SERIOUS CAL-ARTS FARE--AND ‘ENTERTAINING’ TOO
Contemporary music has a bit of an image problem, according to Frans van Rossum. “I don’t know why new art and music always have to be labeled as somber and serious.”
In that light, Van Rossum, dean of the music school at CalArts, turns to the 11th CalArts Contemporary Music Festival, presented as part of New Music Los Angeles. As director of the three-day fest, which opens Thursday at the Japan America Theater and concludes next weekend at the Valencia campus, he has taken pains to assemble a wide assortment of concerts, exhibits and installations that he promises will be “entertaining.”
That seems the last word one might choose to describe the work of John Cage (who will be present for a 75th birthday tribute next Sunday), Charles Wuorinen, Luciano Berio and the rest. Van Rossum, however, sees it differently.
“You can take entertainment very seriously,” he says. “A lot of people do. I think audiences enjoy something that makes them think or be puzzled. And that’s the mark of good art. What we will be trying to do is show pieces that would not be available anywhere else.”
As an example, Van Rossum points to a daylong presentation on Saturday of tapes from American and European Electro-Acoustic studios. Visitors can come and go, he says.

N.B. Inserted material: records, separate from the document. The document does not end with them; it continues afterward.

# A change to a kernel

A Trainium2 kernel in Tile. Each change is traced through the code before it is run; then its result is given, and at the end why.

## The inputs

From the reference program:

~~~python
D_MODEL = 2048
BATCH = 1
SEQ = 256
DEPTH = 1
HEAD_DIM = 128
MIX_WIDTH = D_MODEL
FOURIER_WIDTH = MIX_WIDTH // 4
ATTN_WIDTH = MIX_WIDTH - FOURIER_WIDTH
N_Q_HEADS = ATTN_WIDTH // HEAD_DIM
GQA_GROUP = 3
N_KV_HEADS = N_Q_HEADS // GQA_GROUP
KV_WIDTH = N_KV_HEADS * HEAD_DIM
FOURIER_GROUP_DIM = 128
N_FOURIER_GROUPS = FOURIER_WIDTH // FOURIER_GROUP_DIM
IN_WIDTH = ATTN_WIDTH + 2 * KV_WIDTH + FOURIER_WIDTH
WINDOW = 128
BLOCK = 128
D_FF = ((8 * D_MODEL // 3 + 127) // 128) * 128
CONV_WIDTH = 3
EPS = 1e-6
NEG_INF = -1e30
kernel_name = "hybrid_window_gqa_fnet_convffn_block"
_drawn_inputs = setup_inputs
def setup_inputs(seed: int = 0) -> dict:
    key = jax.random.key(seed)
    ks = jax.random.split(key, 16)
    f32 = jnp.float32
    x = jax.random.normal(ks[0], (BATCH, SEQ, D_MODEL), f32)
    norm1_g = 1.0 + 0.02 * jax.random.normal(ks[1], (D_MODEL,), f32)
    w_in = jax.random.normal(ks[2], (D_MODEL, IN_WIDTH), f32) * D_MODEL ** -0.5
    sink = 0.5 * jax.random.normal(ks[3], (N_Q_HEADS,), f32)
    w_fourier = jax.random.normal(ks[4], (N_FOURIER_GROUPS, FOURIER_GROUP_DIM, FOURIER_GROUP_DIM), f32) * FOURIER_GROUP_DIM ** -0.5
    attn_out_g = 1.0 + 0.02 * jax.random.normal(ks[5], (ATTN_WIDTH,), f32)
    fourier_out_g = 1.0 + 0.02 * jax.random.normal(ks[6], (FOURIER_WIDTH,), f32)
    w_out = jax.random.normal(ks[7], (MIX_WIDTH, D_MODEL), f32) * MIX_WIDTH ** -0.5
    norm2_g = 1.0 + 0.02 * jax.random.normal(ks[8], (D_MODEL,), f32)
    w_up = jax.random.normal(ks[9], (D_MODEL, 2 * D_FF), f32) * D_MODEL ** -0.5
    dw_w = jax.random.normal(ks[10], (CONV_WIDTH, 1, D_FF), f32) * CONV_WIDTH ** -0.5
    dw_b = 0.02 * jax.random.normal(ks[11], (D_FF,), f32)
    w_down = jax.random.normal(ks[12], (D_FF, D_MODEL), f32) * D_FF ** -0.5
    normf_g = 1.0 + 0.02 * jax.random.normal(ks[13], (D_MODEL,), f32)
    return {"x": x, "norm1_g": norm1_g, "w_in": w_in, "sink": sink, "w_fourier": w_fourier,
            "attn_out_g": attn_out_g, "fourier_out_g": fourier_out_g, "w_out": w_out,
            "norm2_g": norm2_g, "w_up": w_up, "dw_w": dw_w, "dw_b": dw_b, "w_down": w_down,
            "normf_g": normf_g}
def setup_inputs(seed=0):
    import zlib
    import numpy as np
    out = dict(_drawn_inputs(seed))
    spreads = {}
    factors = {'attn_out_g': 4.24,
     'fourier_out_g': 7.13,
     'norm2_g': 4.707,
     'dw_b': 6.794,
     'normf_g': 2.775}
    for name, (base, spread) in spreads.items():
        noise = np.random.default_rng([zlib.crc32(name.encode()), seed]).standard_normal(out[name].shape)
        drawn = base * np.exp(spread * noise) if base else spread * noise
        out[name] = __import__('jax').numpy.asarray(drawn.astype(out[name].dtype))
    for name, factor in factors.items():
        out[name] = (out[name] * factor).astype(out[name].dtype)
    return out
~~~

“They can lounge on sofas or pillows, listening and gazing out the window. People seem to get uneasy with taped music in a concert hall, so this gives them a comfortable space to listen.”
That exhibition may be the only chance for festival visitors to kick back at Valencia, since events run continuously over the two days. It’s all according to plan, he says.
“We have people come here from as far away as San Diego, San Francisco and Las Vegas. They’re not going to come for just one or two concerts.” The busy schedule also benefits Los Angeles residents, who must make the 40-mile drive out to the Magic Mountain area.
“I hope that they come out of curiosity,” Van Rossum said. “You know, new music is much more accessible now than, say, in the ‘50s, when everything was particularly rigid and experimental. These days, it’s more involved in absorbing and synthesizing things that have been created in recent decades.”
Cage, he notes, stands as a symbol of the numerous changes music has seen.
“We’ll be mostly concentrating on his early contributions, since his appearance at the Los Angeles festival in September will be in conjunction with performances of his more recent works.” The venerable composer “still has, in all aspects of art, tremendous influence,” Van Rossum says. That influence extends to the student composers at CalArts.
“While our students learn the rigors of strict classical training, they must deal with artists who are concerned about today, rather than copying the past. We are concerned with the living arts, but we’re not cutting off our roots. Rather, we’re emphasizing that tradition makes its own sense in the present.”
AT THE PHILHARMONIC: This week, Pierre Boulez will lead the Los Angeles Philharmonic at the Dorothy Chandler Pavilion in a 20th-Century program, as part of the New Music Los Angeles ’87 Festival. The agenda Friday through next Sunday lists music by Boulez--his own “Notations” I-IV--and by two other “B’s” of 20th-Century music--Bela Bartok and Luciano Berio. The latter will be represented in the West Coast premiere of his “Corale” for violin (Mark Kashper), two horns and strings, while Bartok’s “The Wooden Prince” will received its first Philharmonic performances.
Boulez returns to the Philharmonic podium next week for more music by Boulez, as well as Stravinsky.
Also this week, under Philharmonic auspices, is a joint recital Monday at the Music Center by Rudolf Firkusny and Lynn Harrell, playing music for piano and cello by Martinu, Schubert and Chopin.